Sesik e os demais concordaram. —Eu vou arrumar um carro para nós! —falou Sesik sumindo em um redemoinho. Enquanto as garotas correram e de repente Spila usou seu poder de teletransporte e as tirou de lá e surgiram em outro salão enorme. Mayara olhou para Spila querendo entender o que aconteceu. —O que foi isso Spila?

—Teletransporte.

Então elas viram um casulo estranho, que parecia ser algo alienígena tinha uma cabeça pequena e tentáculos. —O que será isso pessoal?

Então de repente apareceu Carla que ainda estava ferida. —Vocês querem saber mesmo?

Carla sorriu olhando para a filha e as outras garotas. —A Azumi pegou quando um asteroide caiu na terra, é uma criança alienígena. E nós usamos o seu DNA em nossos projetos.
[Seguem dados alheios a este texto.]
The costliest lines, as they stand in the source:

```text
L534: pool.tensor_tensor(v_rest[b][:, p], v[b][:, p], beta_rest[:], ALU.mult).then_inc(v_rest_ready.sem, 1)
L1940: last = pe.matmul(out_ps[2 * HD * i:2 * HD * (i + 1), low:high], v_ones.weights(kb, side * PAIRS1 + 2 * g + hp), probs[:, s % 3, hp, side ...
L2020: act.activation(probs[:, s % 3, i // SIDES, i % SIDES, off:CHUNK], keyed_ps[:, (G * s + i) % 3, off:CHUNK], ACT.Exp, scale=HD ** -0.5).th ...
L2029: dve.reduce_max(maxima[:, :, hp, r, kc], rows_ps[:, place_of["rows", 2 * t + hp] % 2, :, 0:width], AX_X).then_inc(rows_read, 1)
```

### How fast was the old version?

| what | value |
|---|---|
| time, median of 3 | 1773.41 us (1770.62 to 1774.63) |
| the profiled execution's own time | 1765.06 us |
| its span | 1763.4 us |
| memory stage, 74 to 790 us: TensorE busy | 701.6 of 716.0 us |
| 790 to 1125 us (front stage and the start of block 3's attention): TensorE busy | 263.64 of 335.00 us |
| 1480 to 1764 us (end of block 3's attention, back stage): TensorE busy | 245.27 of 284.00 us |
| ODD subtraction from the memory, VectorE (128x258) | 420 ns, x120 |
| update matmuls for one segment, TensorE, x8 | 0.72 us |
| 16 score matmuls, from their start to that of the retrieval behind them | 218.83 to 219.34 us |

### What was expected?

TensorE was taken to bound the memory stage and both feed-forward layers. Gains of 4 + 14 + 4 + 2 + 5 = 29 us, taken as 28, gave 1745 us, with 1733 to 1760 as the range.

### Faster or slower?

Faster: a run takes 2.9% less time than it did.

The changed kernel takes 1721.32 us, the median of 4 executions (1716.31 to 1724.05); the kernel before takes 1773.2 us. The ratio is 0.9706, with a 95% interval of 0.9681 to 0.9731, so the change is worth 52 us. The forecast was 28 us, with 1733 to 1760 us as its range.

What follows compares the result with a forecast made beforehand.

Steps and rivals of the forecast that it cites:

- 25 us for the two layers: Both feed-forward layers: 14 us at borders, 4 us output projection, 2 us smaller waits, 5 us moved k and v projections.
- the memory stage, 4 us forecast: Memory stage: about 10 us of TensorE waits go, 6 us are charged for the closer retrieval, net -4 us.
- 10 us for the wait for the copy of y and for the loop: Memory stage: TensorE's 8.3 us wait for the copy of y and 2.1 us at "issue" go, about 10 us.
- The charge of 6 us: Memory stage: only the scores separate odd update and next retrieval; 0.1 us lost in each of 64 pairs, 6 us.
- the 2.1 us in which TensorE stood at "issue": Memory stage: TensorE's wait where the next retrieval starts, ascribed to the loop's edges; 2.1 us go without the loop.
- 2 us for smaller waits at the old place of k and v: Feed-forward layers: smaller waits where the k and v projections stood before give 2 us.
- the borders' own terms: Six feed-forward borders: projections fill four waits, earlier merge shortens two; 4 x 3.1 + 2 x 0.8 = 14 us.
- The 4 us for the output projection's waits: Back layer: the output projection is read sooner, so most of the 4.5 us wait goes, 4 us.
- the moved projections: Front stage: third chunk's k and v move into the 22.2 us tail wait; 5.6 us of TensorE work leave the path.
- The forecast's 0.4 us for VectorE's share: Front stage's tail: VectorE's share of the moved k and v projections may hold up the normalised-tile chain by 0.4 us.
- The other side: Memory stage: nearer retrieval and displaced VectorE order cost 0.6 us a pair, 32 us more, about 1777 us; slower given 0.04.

Mayara a encarou. —Mãe você tem que parar!

 

Mayara encarou o casulo ignorando a filha. —Não posso, os aliens são o futuro!          

—Só que não! —falou Frank aparecendo junto com os agentes da Azumi e confrontou Carla. —Nós a Azumi estamos aqui para matar os Fray!

Carla riu. —Não! Só quando você morrer!

Mayara resmungou para Spila:

—Temos que fugir!

—Mas o meu irmão... Ele...

Mayara segurou o braço dela com força:

—Minha mãe causará uma explosão, Vamos agora!

Frank a encarou.

—Venha irmã, vai ficar tudo bem!

—Não posso, eu sei de tudo sobre a Azumi você mentiu para mim e eu não vou voltar nunca mais!

—Irmã posso te explicar tudo...

Spila agarrou os braços de Mayara e de Livia e se teletransportaram dali. Então Carla agarrou o casulo com força e jogou o casulo no chão causando uma grande explosão que levou tudo que se encontrava no caminho.